● **Task statement**
Filter the entries, keeping every line with the string "change".

● **Data for analysis**
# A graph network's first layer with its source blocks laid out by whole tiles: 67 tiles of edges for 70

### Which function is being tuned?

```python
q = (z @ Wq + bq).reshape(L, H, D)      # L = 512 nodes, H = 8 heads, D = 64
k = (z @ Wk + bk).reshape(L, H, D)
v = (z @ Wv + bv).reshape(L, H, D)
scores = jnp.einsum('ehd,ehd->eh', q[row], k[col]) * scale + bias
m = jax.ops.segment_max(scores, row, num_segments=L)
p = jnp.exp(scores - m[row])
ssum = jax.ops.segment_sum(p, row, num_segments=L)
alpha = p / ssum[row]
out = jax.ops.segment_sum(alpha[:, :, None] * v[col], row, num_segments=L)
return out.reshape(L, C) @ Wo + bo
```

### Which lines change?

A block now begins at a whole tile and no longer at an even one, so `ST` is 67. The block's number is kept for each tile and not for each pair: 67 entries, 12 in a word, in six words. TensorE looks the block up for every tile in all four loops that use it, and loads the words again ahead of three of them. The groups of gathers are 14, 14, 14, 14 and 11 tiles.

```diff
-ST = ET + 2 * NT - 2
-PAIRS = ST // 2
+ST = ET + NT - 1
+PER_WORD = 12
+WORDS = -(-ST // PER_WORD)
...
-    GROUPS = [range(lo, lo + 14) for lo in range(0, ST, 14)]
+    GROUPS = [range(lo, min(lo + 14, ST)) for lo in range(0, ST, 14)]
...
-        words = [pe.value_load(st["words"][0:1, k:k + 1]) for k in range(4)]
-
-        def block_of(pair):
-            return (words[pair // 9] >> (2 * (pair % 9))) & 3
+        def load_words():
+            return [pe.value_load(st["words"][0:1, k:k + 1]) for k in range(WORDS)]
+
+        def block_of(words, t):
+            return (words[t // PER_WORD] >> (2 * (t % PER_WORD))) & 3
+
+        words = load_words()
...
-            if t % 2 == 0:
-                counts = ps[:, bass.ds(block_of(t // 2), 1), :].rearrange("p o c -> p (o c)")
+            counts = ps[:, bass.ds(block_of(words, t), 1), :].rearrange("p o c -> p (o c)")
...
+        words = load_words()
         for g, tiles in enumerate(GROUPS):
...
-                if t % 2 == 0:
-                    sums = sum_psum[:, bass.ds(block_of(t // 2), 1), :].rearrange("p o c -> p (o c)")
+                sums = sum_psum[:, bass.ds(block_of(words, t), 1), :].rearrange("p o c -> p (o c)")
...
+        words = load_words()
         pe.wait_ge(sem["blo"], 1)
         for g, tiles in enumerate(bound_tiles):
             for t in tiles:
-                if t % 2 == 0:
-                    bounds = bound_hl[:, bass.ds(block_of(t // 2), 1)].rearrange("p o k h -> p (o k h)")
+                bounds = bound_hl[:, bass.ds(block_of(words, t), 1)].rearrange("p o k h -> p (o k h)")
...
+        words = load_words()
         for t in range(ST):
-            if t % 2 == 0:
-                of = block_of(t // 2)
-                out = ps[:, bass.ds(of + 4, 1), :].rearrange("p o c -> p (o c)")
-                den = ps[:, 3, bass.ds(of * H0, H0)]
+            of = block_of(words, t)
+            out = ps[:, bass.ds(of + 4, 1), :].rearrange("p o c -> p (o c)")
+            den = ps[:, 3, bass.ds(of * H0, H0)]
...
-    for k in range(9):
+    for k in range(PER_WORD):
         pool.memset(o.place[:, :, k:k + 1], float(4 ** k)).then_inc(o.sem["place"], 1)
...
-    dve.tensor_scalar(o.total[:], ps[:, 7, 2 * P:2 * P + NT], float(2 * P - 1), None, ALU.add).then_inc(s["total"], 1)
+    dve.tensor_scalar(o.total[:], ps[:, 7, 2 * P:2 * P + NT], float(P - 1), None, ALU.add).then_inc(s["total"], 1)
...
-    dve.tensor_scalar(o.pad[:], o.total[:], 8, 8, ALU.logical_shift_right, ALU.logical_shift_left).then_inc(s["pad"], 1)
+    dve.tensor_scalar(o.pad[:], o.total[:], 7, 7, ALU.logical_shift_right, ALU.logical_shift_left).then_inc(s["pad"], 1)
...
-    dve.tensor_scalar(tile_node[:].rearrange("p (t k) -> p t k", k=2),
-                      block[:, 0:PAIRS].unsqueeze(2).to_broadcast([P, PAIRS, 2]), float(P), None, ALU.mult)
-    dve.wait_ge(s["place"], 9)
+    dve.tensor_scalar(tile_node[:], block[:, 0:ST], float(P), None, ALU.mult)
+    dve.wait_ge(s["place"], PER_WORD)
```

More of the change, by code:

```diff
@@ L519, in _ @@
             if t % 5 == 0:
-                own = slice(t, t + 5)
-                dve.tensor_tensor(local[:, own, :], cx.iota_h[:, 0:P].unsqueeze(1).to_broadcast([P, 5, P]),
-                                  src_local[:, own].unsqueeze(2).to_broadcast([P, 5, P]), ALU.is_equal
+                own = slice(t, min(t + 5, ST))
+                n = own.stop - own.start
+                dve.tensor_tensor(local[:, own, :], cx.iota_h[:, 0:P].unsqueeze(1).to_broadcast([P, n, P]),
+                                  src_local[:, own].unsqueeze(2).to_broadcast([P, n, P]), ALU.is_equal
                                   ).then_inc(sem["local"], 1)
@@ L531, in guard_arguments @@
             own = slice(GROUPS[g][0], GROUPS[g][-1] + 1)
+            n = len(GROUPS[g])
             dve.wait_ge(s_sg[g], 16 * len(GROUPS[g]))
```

● **Answer below**
### Which lines change?
More of the change, by code:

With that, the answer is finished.